However, in Deirdre Kinahan's cathartic play, RATHMINES ROAD (at Theatre Artists Studio through October 20th), no character is left untouched by Sandra's torment, nor are the salient issues of rape, gender discrimination, and accountability left unaddressed. The Dublin-based playwright, acclaimed for her intense personal dramas, has guaranteed an evening of high stakes encounters ~ and the cast of The Studio delivers on that guarantee.

As the play opens, Sandra and her husband Ray (Tom Koelbel) are enjoying the afterglow of togetherness in the living room of her deceased mother's home. It is a moment of levity that swiftly switches off as Ray leaves the room and Sandra utters the line that propels the play's action: "What the fuck happened here tonight?' That is the question, and the curious thing is that the answer lies in Sandra's imagining of the unfolding revelations of the night.

What ensues is a gathering that involves first the unexpected visit of Sandra's best friend, once David and now transformed as Dairne (Lidia Lei Koelbel). Then, there's the arrival of Linda (Anne Vogel in an overall powerhouse performance), the realtor who's been charged to sell the family house, and her husband Eddie (Benjamin Rojek).

As soon as Sandra flinches at the familiarity of Eddie's face, there can be no surprise at what's coming. The playwright has mapped out the course of the evening's events with an eye toward revealing the complexities of allegations and denials ~ a dance of convictions and emotions that has been paralleled in and dominated the news of recent times.

Overwrought does not begin to describe the intensity of Sandra's retreat into despair and confusion at the sight of her rapist. When she does at last erupt into a defiant accusation of Eddie's violation, the repercussions ripple into a tidal wave of defenses and recriminations that ensnares all parties. Dairne's transformation is not spared a belittling takedown by Linda. Linda's fierce plea that her family be spared the embarrassment of public shame is matched only by her ireful acknowledgement of Eddie's true nature. Ray is bewildered and infuriated that his true love has concealed this pivotal moment of her life.

There's anger and tension in the air of this bruising drama, sensitively directed by Judy Rollings, that certainly will leave the audience breathless, troubled, and perhaps unsatisfied, which really may be all together fitting as such situations never do really leave us warm and cuddly.

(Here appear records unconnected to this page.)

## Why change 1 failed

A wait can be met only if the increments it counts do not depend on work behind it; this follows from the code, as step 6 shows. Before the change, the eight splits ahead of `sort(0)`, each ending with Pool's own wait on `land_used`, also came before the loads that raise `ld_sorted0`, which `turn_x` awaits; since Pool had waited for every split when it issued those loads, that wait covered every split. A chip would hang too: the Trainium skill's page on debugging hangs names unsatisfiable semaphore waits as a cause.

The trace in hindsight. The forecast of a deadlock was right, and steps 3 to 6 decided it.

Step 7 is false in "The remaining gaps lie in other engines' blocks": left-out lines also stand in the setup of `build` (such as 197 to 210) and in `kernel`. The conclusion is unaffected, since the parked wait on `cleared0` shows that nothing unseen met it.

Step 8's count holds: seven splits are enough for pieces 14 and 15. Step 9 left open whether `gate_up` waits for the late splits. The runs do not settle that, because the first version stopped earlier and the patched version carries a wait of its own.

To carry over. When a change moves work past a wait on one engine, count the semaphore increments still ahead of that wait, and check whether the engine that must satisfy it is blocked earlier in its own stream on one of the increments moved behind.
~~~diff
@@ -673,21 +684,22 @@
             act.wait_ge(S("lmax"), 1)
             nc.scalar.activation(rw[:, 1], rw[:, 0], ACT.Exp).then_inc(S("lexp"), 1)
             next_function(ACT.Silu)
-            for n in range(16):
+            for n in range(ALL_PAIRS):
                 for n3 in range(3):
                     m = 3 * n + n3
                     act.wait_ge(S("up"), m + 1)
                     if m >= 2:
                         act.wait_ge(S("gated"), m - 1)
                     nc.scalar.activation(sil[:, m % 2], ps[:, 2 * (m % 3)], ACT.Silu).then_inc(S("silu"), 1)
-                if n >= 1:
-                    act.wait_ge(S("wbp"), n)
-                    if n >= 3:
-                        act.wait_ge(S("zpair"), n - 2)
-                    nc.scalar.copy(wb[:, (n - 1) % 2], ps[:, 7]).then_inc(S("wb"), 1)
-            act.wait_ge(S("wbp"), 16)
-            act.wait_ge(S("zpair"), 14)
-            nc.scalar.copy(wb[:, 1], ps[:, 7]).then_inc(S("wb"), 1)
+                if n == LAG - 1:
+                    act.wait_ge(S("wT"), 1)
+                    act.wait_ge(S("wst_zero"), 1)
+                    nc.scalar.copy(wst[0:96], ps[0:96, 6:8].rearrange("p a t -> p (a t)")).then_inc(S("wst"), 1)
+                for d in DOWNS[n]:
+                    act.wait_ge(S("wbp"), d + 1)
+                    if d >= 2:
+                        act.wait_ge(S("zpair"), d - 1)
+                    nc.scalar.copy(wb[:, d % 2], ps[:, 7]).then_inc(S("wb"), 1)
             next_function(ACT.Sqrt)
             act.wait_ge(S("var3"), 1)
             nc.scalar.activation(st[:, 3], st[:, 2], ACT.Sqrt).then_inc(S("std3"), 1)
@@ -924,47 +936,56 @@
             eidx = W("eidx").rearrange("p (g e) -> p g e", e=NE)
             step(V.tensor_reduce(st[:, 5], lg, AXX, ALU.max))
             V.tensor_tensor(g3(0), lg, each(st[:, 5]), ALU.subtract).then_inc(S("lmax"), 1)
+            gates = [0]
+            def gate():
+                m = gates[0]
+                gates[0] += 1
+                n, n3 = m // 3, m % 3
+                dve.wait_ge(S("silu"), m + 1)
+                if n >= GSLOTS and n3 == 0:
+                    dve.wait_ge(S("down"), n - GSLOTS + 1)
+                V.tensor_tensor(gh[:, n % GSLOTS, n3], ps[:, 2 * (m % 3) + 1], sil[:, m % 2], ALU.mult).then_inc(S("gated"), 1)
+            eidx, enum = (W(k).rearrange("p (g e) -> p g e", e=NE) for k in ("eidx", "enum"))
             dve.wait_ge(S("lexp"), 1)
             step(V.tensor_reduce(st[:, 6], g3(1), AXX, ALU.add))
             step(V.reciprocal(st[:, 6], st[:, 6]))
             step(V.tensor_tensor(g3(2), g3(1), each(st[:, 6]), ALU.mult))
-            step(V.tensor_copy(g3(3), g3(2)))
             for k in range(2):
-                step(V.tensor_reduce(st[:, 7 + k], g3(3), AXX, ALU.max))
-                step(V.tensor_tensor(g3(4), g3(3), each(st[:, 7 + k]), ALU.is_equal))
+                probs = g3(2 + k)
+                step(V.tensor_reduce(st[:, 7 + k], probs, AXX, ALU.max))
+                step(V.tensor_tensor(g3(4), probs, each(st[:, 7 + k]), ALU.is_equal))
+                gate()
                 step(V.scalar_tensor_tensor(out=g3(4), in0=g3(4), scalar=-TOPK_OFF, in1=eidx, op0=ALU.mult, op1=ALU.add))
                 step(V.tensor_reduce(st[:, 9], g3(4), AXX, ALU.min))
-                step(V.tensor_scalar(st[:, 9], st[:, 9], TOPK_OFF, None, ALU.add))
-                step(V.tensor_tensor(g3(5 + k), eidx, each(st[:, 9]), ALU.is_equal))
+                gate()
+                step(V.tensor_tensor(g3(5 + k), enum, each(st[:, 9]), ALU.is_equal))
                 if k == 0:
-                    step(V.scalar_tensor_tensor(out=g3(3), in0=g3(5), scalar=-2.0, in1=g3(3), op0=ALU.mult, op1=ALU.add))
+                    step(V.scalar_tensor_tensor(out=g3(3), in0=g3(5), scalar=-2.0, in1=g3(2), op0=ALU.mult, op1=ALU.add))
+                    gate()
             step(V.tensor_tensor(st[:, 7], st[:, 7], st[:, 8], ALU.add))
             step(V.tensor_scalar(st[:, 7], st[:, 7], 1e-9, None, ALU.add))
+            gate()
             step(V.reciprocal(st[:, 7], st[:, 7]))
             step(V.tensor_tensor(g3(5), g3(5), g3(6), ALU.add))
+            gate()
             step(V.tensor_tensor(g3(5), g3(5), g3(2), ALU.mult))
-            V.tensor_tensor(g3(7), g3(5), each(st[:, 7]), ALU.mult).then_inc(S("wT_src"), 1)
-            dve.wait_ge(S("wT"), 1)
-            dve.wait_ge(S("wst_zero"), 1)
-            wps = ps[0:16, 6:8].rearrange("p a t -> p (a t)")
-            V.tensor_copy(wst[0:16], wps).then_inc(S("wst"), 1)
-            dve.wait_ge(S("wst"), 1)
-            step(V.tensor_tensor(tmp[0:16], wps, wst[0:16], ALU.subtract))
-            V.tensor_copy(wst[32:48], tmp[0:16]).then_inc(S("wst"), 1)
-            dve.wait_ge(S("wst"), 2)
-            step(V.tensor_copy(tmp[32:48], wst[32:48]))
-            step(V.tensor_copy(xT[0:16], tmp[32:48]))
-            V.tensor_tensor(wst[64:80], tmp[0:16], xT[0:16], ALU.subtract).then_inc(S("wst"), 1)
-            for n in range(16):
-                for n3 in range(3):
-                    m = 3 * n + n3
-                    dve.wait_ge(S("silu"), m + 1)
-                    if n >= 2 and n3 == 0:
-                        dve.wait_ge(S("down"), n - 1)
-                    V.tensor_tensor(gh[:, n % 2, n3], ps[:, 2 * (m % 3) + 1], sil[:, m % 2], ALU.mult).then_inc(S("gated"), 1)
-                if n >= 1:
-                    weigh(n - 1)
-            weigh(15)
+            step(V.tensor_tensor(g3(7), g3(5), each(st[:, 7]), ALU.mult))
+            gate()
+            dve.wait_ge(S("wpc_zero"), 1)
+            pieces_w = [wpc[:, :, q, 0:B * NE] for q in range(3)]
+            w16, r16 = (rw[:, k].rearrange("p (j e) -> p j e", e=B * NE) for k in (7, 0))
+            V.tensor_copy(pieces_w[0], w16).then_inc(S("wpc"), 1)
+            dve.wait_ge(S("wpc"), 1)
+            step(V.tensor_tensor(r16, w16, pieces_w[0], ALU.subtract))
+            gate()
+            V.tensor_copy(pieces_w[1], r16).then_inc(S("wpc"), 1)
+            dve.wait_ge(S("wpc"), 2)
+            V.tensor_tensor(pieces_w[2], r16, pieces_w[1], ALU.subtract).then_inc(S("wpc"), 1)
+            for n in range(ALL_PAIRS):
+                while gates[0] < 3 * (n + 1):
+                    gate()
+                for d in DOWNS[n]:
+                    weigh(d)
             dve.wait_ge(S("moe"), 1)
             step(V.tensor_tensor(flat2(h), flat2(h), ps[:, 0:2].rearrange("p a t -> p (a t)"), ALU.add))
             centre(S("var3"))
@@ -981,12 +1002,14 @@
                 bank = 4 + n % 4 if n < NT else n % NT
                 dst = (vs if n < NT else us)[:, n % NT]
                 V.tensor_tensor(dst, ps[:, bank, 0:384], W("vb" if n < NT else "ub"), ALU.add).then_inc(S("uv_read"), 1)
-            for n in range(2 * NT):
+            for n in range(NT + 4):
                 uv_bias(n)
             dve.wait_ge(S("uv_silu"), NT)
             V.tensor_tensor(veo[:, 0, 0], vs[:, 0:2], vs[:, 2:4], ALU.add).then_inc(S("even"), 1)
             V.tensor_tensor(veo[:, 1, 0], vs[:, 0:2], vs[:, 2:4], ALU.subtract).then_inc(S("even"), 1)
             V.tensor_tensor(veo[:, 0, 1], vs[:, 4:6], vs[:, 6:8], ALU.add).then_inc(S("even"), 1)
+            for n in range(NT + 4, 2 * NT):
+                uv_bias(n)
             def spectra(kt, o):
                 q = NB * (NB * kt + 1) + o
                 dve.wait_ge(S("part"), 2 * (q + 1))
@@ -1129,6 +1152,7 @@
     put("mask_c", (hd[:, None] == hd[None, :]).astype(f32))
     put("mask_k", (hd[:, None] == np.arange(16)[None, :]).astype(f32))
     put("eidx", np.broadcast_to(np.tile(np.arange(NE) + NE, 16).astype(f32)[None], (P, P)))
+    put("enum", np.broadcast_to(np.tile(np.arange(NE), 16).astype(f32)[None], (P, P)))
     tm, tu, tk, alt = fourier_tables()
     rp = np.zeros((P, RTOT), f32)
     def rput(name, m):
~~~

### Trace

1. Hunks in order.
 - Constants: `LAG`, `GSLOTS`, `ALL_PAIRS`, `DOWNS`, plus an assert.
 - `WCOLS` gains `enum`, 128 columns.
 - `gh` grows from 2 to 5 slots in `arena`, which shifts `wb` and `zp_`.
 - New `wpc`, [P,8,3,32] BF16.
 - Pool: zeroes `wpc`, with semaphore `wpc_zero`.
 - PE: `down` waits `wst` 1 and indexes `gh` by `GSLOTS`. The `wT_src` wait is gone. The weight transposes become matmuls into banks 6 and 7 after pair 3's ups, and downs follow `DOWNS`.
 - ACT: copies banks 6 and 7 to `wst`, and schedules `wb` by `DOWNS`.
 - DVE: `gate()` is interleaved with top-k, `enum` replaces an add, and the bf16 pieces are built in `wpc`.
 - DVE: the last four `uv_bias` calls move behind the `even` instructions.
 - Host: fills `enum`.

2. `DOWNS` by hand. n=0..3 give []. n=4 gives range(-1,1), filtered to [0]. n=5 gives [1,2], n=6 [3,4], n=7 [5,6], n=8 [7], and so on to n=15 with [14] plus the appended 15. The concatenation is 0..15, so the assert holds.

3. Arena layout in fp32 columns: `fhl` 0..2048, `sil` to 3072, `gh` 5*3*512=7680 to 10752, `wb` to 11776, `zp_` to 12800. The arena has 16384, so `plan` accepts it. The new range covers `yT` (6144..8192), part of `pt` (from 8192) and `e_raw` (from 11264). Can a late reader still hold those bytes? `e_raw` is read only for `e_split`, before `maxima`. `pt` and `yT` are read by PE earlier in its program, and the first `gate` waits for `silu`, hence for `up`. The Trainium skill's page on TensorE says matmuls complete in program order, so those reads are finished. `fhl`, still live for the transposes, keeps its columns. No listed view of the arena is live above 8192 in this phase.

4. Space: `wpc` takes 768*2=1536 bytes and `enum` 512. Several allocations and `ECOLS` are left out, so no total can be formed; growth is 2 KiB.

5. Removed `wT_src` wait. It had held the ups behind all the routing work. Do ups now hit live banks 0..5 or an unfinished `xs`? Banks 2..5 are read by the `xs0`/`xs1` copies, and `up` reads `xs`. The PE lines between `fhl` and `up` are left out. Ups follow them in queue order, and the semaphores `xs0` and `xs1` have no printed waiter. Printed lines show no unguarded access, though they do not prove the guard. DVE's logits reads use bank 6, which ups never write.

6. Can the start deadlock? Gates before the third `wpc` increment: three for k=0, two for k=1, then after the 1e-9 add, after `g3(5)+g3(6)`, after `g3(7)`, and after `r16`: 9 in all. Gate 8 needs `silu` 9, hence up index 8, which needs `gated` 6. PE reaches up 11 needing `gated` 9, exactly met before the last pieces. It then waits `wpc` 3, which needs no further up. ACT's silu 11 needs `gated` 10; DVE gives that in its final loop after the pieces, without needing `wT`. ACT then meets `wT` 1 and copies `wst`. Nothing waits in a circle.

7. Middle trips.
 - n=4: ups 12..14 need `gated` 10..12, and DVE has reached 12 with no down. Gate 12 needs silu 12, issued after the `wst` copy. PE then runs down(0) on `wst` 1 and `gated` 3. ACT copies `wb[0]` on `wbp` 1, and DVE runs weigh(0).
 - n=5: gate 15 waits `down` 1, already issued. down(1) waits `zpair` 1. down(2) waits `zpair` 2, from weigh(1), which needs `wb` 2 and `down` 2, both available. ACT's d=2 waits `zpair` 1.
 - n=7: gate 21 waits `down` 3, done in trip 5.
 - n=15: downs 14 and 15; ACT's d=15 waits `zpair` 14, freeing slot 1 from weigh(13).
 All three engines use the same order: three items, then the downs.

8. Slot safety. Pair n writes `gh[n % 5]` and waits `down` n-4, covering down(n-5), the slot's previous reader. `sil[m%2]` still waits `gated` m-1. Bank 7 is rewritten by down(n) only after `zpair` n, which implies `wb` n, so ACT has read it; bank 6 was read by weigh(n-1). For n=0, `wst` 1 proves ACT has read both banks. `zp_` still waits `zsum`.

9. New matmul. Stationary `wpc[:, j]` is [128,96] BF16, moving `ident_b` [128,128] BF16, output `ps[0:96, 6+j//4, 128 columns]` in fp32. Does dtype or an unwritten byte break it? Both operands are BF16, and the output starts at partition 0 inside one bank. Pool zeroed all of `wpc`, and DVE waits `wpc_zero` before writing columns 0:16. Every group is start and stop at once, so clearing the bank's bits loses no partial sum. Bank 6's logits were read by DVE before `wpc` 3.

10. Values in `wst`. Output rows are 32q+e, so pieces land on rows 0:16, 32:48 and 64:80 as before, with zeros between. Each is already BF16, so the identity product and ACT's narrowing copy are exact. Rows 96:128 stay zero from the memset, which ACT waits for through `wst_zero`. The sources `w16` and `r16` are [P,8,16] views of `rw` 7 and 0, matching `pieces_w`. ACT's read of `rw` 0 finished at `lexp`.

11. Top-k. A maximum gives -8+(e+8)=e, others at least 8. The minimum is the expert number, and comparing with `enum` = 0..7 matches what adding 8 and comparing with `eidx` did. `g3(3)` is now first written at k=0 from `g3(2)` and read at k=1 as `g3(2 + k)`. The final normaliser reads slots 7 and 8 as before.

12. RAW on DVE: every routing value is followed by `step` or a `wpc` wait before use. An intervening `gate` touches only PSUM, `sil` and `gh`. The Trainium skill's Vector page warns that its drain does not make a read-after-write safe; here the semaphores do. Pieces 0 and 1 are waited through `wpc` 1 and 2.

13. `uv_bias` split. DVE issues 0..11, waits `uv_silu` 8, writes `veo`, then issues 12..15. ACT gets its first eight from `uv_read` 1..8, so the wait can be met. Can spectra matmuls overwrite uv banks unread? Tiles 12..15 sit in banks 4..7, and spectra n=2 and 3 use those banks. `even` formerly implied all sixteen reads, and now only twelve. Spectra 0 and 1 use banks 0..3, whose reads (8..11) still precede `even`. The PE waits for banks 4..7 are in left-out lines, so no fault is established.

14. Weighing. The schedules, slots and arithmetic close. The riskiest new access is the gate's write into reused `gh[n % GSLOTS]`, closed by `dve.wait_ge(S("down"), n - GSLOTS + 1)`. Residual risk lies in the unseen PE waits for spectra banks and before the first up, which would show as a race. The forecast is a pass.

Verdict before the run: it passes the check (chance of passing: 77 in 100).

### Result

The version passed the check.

It's a real-world disaster of pain and suffering. If there's a problem at all with the play's outcome, it's that the author has not yielded a necessarily satisfactory conclusion. We're left to be satisfied with the equivalent of a primal scream and an apology, but the pain and suffering hover in the air well beyond Sandra and Ray's accommodation.

RATHMINES ROAD runs through October 20th at The Studio in Scottsdale, AZ.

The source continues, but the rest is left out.